Set down exactly the lines below, starting at the one that contains "4. Ordering inside" and ending at the one that contains "7. Layer numbering", with both of those lines included and nothing else.

─── Provided entries

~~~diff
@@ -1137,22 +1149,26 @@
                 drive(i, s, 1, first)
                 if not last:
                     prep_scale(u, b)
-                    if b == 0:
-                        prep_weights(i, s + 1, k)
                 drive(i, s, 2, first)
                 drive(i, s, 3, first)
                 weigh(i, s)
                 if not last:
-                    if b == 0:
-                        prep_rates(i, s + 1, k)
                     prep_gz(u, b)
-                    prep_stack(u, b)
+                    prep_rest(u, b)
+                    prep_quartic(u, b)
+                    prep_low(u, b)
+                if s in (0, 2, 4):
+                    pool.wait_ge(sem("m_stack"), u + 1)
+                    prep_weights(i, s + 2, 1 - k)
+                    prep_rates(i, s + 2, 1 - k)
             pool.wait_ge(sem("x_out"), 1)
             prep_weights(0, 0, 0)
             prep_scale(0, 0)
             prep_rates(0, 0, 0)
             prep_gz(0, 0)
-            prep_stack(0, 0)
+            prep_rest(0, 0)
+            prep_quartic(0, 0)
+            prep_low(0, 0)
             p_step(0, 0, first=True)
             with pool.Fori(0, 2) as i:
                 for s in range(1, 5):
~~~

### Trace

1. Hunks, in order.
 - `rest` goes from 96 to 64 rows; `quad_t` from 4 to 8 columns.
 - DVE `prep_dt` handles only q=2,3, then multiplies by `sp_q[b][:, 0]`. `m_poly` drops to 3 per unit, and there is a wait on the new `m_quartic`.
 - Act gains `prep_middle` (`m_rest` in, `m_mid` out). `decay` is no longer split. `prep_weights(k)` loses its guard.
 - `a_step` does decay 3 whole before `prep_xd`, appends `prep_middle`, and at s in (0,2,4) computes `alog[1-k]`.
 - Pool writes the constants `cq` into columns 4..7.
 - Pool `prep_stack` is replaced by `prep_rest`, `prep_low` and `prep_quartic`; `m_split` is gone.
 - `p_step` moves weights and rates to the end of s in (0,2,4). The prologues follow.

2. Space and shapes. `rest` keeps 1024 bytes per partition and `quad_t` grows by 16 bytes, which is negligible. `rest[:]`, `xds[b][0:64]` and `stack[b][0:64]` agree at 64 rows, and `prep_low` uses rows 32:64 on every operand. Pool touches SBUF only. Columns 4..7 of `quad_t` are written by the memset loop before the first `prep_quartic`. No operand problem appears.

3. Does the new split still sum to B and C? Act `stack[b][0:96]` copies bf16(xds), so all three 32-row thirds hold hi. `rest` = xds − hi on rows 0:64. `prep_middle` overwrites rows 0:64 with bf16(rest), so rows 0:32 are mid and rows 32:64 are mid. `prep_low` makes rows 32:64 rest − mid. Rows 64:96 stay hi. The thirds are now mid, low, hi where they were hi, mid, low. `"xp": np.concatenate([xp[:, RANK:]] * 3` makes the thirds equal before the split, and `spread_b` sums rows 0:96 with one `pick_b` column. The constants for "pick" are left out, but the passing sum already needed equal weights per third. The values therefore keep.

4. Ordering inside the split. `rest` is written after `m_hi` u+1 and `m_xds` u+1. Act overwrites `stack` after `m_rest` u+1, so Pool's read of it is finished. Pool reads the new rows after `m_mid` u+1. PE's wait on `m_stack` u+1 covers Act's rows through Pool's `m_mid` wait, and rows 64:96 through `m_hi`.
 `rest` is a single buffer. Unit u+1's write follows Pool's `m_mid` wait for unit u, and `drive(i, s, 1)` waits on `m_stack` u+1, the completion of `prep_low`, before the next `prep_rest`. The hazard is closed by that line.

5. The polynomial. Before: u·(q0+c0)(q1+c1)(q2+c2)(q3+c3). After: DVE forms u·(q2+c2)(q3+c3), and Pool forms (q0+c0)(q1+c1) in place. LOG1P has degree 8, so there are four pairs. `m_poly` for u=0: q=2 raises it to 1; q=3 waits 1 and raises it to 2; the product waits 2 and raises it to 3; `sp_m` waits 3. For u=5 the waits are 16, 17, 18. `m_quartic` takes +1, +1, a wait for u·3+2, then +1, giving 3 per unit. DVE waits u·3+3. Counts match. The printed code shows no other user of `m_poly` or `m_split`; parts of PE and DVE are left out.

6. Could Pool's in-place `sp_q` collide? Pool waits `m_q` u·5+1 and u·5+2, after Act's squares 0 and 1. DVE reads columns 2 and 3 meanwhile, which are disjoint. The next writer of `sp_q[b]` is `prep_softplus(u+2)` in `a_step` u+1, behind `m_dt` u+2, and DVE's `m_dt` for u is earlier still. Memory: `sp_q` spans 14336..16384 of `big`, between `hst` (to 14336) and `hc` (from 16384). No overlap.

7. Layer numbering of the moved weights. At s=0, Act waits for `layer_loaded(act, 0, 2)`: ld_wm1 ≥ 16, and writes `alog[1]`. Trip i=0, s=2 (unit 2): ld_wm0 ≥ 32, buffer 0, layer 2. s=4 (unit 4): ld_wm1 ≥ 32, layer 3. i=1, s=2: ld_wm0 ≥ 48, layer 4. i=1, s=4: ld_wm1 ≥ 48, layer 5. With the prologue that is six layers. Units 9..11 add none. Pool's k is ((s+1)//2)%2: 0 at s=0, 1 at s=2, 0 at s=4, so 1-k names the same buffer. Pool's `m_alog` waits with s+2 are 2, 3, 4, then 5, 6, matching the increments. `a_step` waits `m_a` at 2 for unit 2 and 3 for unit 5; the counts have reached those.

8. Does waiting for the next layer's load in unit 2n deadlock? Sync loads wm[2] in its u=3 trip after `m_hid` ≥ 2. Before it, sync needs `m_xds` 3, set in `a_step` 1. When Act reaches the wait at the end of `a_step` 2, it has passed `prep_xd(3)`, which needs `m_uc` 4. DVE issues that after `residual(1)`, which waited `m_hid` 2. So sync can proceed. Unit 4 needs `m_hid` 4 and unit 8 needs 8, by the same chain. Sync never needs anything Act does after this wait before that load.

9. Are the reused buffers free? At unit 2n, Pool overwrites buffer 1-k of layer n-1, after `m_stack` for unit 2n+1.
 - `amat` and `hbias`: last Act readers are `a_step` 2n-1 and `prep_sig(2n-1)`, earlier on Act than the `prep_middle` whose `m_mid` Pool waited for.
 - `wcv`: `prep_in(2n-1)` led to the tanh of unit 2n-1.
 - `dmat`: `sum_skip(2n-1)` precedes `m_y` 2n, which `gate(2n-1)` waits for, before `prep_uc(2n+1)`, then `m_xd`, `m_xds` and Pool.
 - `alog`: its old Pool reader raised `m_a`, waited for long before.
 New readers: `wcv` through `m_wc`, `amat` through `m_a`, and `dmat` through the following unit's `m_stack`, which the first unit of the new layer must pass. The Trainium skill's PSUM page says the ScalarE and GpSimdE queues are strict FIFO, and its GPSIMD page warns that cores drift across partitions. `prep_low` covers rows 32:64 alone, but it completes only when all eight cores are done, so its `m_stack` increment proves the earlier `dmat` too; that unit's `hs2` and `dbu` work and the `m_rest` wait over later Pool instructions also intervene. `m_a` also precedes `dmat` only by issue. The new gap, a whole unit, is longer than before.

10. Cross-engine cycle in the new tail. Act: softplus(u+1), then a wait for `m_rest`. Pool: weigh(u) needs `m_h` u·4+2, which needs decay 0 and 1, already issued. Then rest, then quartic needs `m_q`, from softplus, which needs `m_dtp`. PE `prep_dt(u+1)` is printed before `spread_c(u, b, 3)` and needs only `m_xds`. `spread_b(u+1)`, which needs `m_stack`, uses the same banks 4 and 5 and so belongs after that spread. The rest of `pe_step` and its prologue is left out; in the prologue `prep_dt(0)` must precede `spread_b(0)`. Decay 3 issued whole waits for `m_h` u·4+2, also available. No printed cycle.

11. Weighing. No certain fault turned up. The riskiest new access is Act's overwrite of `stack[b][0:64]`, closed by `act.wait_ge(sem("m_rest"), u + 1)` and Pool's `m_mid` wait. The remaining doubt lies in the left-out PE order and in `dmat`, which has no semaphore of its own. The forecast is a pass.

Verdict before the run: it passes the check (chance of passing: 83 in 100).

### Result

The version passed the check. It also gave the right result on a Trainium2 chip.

──────

* Response to this task
4. Ordering inside the split. `rest` is written after `m_hi` u+1 and `m_xds` u+1. Act overwrites `stack` after `m_rest` u+1, so Pool's read of it is finished. Pool reads the new rows after `m_mid` u+1. PE's wait on `m_stack` u+1 covers Act's rows through Pool's `m_mid` wait, and rows 64:96 through `m_hi`.
 `rest` is a single buffer. Unit u+1's write follows Pool's `m_mid` wait for unit u, and `drive(i, s, 1)` waits on `m_stack` u+1, the completion of `prep_low`, before the next `prep_rest`. The hazard is closed by that line.

5. The polynomial. Before: u·(q0+c0)(q1+c1)(q2+c2)(q3+c3). After: DVE forms u·(q2+c2)(q3+c3), and Pool forms (q0+c0)(q1+c1) in place. LOG1P has degree 8, so there are four pairs. `m_poly` for u=0: q=2 raises it to 1; q=3 waits 1 and raises it to 2; the product waits 2 and raises it to 3; `sp_m` waits 3. For u=5 the waits are 16, 17, 18. `m_quartic` takes +1, +1, a wait for u·3+2, then +1, giving 3 per unit. DVE waits u·3+3. Counts match. The printed code shows no other user of `m_poly` or `m_split`; parts of PE and DVE are left out.

6. Could Pool's in-place `sp_q` collide? Pool waits `m_q` u·5+1 and u·5+2, after Act's squares 0 and 1. DVE reads columns 2 and 3 meanwhile, which are disjoint. The next writer of `sp_q[b]` is `prep_softplus(u+2)` in `a_step` u+1, behind `m_dt` u+2, and DVE's `m_dt` for u is earlier still. Memory: `sp_q` spans 14336..16384 of `big`, between `hst` (to 14336) and `hc` (from 16384). No overlap.

7. Layer numbering of the moved weights. At s=0, Act waits for `layer_loaded(act, 0, 2)`: ld_wm1 ≥ 16, and writes `alog[1]`. Trip i=0, s=2 (unit 2): ld_wm0 ≥ 32, buffer 0, layer 2. s=4 (unit 4): ld_wm1 ≥ 32, layer 3. i=1, s=2: ld_wm0 ≥ 48, layer 4. i=1, s=4: ld_wm1 ≥ 48, layer 5. With the prologue that is six layers. Units 9..11 add none. Pool's k is ((s+1)//2)%2: 0 at s=0, 1 at s=2, 0 at s=4, so 1-k names the same buffer. Pool's `m_alog` waits with s+2 are 2, 3, 4, then 5, 6, matching the increments. `a_step` waits `m_a` at 2 for unit 2 and 3 for unit 5; the counts have reached those.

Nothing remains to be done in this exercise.